Weekly Photo Challenge – as soon as I saw this week’s photo challenge I immediately thought of a long ago trip to San Gimignano and the views from the towers.  I don’t remember if this is true of all of them but at least one of them is ‘hollow’; in other words there is nothing at its centre such that the iron stairs ascend its inner walls surrounded by a void.  This not only demands a head for heights but a degree of faith in the local civil engineers.  The pictures were taken in early September 2001 from Torre Grossa which stands at 54 metres.  As cinema buffs will know, the continued existence of these towers is entirely due to the bloody-minded grit and determination of Judi Dench and Maggie Smith et al (Tea with Mussolini) ;-):

San GimignanoSan Gimignano

 

(click on images to enlarge)

Mochignano Chiesa

The snows have disappeared from Northumberland and now it is raining, constantly.  In this thoroughly depressing weather it is good to remember the dry heat of summer, not something we have experienced much of in the UK over the last two years. This photograph seems to capture the much missed warmth of an Italian summer – there is an intense heat that seems to be burning down on their shoulders and rising from the road – is it my imagination or are those paws intentionally floating above the tarmac.

The picture was taken in the small hamlet of Mochignano Chiesa above Bagnone in northern Tuscany in 2007 – take me back.

Mochignano Chiesa(click on the image to enlarge)

A wedding in the family

This wedding photograph was taken on 21st October 1921 at Longparish, near Andover, Hampshire.  The bride is Florence May and the groom Frederick Earnest, my maternal grandparents.  The leaves on the ground confirm this is an autumnal event whilst the general lack of smiles reflects the solemnness of the occasion; it was not a happy union.

The original picture is badly faded but increasing the contrast has resurrected the disappearing faces from a distant past although they remain, for the most part, resolutely glum.  I confess I am having some difficulty in identifying the participants at the wake, even May doesn’t look herself but there is no mistaking Fred who retrospectively, would undoubtedly wish he had been elsewhere.

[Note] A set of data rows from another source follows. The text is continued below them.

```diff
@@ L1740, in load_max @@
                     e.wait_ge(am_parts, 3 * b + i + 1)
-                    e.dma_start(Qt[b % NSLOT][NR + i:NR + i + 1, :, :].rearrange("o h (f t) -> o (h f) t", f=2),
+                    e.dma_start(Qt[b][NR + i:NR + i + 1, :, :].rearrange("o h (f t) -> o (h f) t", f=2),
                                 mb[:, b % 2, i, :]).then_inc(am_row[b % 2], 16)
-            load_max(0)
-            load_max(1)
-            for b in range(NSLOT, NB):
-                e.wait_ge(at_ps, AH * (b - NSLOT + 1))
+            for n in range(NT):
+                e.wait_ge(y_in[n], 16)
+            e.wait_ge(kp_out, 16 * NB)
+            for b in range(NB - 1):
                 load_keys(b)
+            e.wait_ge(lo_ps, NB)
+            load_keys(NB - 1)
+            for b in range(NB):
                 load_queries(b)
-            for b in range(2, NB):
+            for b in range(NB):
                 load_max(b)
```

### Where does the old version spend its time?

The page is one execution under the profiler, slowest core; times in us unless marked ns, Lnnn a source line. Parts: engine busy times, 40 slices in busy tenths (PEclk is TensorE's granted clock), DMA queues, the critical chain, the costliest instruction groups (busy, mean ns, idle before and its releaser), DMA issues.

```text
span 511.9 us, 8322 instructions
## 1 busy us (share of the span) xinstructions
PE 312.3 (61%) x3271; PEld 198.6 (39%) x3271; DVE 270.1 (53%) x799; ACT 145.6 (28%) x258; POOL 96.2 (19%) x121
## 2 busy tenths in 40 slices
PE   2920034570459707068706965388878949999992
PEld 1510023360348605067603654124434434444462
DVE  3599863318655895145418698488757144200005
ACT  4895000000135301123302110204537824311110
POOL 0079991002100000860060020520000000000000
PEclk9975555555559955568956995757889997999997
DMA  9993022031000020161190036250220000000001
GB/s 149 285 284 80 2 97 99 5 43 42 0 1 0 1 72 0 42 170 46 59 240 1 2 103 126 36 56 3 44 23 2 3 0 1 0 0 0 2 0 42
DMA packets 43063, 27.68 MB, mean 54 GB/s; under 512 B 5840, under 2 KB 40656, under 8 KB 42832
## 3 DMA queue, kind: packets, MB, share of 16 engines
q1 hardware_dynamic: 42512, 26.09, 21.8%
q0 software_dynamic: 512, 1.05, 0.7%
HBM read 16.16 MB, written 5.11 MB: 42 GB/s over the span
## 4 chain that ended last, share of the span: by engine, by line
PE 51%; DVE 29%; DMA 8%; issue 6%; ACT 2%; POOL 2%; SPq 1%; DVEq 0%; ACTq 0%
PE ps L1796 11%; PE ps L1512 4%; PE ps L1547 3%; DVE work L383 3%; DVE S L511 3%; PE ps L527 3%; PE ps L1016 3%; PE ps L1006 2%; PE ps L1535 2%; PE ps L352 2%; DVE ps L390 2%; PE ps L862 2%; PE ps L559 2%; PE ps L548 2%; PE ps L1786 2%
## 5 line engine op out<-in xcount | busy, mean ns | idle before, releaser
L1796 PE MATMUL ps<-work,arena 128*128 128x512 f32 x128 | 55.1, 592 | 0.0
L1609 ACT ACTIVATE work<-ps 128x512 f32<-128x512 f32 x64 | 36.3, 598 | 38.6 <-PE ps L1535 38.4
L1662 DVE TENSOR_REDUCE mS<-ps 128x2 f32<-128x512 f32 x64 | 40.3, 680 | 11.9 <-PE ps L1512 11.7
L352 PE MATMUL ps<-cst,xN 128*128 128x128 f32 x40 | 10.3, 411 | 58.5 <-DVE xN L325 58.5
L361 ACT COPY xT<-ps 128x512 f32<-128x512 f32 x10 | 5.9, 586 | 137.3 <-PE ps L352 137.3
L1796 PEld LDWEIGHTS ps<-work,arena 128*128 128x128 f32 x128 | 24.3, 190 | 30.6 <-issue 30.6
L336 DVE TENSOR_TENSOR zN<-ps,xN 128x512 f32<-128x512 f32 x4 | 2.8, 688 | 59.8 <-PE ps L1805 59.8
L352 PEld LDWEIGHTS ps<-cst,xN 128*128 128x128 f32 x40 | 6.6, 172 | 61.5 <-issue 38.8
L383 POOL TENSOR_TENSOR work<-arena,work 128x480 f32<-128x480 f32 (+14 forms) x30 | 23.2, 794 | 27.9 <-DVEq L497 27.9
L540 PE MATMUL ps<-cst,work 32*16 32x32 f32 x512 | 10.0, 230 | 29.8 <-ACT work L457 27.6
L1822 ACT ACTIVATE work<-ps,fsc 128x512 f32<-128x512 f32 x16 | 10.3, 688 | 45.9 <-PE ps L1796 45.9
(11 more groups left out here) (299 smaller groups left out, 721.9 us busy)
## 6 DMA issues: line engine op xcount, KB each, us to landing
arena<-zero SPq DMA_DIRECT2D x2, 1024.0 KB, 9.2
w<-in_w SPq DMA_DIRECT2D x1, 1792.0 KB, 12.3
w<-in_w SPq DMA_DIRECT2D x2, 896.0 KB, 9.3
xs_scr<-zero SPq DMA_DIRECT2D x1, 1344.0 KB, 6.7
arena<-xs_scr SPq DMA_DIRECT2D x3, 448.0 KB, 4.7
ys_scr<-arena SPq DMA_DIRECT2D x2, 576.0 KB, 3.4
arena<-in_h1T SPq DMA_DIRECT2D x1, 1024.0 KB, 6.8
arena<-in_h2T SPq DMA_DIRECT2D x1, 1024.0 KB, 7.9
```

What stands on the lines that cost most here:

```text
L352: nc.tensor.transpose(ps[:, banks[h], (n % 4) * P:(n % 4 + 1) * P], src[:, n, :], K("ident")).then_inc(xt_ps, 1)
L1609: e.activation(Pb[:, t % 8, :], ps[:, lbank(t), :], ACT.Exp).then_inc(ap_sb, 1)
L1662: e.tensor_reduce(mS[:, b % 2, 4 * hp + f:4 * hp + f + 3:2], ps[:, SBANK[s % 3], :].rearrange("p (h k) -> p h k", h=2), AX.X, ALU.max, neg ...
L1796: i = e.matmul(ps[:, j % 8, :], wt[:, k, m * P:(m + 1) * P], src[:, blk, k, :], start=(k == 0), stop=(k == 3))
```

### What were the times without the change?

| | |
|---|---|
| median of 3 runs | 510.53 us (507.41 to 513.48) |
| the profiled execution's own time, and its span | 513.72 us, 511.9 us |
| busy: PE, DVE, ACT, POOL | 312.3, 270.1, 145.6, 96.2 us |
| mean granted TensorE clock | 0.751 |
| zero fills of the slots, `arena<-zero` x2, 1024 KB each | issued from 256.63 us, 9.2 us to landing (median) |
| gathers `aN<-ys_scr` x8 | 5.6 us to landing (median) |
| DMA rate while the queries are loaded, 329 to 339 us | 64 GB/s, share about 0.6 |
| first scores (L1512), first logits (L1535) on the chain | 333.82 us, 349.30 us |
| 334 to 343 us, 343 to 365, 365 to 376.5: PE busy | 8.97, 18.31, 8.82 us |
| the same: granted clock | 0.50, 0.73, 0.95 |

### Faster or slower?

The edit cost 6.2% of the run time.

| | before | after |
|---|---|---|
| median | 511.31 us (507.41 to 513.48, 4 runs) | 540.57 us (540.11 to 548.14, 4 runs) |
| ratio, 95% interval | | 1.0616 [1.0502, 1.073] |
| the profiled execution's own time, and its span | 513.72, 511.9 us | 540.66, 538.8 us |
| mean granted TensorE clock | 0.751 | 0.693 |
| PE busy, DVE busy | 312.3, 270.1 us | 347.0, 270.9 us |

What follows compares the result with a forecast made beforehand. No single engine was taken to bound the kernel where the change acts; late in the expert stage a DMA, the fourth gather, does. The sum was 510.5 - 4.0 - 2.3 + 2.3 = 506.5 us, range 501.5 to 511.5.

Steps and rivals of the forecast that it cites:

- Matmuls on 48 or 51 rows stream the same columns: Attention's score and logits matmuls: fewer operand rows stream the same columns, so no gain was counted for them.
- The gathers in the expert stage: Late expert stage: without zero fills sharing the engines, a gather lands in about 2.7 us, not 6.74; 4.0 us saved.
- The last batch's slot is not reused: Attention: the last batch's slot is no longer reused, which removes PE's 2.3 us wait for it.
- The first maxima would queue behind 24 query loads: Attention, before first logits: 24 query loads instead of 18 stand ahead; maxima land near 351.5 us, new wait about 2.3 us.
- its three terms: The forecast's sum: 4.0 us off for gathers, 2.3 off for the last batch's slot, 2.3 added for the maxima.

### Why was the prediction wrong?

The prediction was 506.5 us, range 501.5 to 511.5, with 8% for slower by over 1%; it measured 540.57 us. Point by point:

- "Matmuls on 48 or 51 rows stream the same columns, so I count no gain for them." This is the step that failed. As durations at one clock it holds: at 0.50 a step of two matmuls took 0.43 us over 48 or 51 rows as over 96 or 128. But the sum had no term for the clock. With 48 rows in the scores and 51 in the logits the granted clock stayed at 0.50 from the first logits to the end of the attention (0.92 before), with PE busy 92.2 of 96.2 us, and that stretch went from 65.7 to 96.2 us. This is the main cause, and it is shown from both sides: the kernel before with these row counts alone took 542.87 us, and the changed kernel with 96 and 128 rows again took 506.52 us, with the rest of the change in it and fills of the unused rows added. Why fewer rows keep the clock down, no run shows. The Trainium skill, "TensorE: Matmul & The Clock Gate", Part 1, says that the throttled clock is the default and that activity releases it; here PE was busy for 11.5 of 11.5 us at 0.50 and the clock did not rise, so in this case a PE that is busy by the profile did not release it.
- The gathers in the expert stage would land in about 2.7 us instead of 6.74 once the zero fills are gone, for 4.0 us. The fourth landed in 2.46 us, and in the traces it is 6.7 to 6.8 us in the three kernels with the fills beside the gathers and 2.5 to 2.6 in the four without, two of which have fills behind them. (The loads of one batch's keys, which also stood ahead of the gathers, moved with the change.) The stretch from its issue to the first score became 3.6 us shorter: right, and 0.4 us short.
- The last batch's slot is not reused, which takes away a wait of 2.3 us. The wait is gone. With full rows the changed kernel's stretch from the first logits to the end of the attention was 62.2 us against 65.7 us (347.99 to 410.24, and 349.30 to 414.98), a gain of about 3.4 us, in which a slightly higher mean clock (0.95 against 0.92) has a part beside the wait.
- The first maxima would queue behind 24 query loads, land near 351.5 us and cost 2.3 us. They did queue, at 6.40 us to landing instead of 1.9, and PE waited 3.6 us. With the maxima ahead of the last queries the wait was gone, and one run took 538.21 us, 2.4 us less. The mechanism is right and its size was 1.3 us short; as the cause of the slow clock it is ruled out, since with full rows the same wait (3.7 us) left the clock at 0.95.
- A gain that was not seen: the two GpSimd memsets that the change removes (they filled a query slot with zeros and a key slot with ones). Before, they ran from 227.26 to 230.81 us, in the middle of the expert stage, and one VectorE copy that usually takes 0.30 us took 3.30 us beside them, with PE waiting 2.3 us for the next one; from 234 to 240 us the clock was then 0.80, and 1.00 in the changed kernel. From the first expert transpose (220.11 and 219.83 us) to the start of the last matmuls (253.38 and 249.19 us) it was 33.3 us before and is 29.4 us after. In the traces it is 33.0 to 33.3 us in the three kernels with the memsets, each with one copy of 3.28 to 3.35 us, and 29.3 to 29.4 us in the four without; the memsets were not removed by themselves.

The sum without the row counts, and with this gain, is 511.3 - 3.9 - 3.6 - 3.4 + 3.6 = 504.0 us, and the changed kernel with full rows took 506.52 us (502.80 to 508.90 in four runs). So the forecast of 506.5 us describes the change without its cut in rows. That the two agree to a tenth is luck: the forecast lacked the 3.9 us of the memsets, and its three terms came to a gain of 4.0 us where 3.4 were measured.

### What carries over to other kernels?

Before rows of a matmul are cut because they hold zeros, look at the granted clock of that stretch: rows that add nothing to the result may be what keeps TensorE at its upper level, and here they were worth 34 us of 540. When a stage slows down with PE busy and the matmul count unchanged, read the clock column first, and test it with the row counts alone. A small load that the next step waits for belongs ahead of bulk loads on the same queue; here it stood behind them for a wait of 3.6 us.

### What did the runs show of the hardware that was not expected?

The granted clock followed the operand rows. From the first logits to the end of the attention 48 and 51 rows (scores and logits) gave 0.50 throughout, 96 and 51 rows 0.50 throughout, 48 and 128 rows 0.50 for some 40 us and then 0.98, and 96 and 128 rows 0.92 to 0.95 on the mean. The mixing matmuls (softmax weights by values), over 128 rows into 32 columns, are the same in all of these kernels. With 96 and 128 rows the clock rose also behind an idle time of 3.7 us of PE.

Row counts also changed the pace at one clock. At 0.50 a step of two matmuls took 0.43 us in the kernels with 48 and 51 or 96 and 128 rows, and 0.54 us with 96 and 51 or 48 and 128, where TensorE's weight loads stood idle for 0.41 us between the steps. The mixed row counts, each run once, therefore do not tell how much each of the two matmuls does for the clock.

The WeddingI am certain that the man standing second to the left from Fred is his father, Benjamin Buscall Deaves (all forenames) and the lady seated to the right of May is Emily, her mother whose headgear is completely out of step with the times and the other guests.  She was still resolutely wearing such hats in the late thirties as other photographs prove.

This photograph brought to mind another such event I witnessed in northern Tuscany a few years back.  A modern occasion, the bride is not an exhibitionist; she was forced to lift her dress to see her high heels lest they skewered themselves between the boardwalk cracks.  I once entered this in a photo competition sponsored by a car company – it was entitled Alfa Male.

Appearances can be deceptive – the assumption is that the bride could not be happier on this, her great day.  This was her summoning her new husband a few minutes later.

Like Fred and May, I am certain they lived happily ever after.